FIG. 5 is a sectional view showing a sectional shape of a conventional inductor device using an amorphous ribbon.

FIG. 6 is a plan view showing a planar shape of a conventional inductor device using an amorphous ribbon.

FIG. 7 is a sectional view showing a sectional shape of a conventional inductor device using an E-shaped core.

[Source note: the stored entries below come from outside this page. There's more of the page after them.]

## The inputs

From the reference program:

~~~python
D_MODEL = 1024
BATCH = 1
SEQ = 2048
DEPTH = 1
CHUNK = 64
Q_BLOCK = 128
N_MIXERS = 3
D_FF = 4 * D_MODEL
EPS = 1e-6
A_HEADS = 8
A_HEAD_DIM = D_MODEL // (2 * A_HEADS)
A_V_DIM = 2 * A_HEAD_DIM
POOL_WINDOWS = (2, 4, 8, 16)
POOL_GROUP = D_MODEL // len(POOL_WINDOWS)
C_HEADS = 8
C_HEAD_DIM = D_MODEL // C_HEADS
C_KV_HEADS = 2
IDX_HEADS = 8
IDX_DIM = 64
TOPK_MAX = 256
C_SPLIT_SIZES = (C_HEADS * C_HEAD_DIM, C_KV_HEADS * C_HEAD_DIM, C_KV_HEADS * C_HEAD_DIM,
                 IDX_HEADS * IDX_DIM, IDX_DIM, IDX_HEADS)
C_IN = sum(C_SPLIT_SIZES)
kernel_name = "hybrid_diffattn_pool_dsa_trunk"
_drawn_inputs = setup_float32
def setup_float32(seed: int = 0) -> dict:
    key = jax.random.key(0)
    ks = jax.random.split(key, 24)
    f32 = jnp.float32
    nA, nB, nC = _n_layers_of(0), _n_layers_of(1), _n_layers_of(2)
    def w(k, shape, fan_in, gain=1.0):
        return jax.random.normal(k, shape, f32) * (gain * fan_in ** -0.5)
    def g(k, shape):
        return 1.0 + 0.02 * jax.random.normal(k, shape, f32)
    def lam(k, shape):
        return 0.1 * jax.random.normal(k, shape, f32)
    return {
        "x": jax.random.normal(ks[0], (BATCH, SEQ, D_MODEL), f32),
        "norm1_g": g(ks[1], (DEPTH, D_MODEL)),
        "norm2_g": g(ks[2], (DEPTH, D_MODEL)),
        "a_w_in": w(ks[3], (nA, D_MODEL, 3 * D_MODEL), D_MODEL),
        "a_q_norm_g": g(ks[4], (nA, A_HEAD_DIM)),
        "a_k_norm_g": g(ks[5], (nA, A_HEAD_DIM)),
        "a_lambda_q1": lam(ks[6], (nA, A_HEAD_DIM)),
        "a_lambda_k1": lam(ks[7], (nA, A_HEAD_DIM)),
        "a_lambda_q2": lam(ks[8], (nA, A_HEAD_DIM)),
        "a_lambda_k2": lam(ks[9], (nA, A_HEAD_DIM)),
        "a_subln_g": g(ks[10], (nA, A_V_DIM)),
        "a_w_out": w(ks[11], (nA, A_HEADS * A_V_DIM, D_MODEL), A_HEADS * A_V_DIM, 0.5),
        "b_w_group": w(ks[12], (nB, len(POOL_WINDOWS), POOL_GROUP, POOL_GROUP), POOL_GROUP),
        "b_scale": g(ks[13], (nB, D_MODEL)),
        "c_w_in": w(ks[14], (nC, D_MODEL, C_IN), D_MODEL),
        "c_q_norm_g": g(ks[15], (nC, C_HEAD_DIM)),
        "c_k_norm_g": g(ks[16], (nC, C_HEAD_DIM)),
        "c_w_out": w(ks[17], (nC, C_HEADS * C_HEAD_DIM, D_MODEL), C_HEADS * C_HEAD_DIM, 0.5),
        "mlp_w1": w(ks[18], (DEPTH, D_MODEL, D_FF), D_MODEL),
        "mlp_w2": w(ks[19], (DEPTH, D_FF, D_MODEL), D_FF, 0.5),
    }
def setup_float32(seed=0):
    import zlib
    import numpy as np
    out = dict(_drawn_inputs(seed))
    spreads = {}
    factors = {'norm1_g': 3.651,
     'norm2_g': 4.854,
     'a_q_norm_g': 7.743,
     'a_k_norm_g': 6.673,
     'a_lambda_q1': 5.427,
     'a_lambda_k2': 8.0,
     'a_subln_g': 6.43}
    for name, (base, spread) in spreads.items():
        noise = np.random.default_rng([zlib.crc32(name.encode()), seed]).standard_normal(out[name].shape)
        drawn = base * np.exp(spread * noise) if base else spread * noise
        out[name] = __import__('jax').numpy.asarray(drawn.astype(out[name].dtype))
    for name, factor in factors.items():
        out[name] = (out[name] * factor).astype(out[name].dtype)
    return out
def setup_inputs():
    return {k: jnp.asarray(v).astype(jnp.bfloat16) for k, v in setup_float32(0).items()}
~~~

FIG. 8 is a plan view showing a planar shape of a conventional inductor device using an E-shaped core.

[Explanation of symbols]

 DESCRIPTION OF SYMBOLS 11 ... Printed wiring board 100 ... Soft magnetic material 101a ... Soft magnetic material 101b ... Soft magnetic material 103 ... Soft magnetic material 104 ... Soft magnetic material 200 ... Spiral coil

──────────────────────────────────────────────────の Continued on the front page (51) Int.Cl. ⁶ Identification code FI H01F 37/00 H01F 27/24 C J

Claims (8)

[Claims] 1. A printed circuit board, and a spiral coil formed on the printed circuit board and having a spiral pattern, wherein the spiral coil is disposed on a front surface and a back surface of the substrate. An inductor device having a structure sandwiched by a body, wherein a through-hole is provided at a position corresponding to a central portion of the spiral coil on the substrate, and a second soft magnetic body is arranged in the through-hole. apparatus. 2. The inductor device according to claim 1, wherein the first soft magnetic material is made of an amorphous magnetic material. 3. The inductor device according to claim 1, wherein the second soft magnetic material is made of an amorphous magnetic material, or a ferrite or dust-based material. 4. A method according to claim 1, wherein a second through hole is provided on the substrate at a position corresponding to a side portion of the spiral coil, and a third soft magnetic body is disposed in the second through hole. The inductor device according to claim 1. 5. The inductor device according to claim 4, wherein a dust-based material is used as the second and third soft magnetic materials or one of the soft magnetic materials. 6. The device according to claim 1, wherein the first magnetic body has a size at least larger than a pattern of the spiral coil so as to cover the entire spiral coil.
Item 20. 7. A printed wiring board; a spiral coil formed on the printed wiring board, the spiral coil having a spiral pattern; and a through-hole provided at a position corresponding to a center of the spiral coil on the substrate. A first soft magnetic body disposed; and second and third flat soft magnetic bodies disposed so as to sandwich the entire spiral coil from the front and back surfaces of the substrate. Inductor device. 8. A method according to claim 1, wherein a second through hole is provided on the substrate at a position corresponding to a side portion of the spiral coil, and a fourth soft magnetic material is arranged in the second through hole. The inductor device according to claim 7.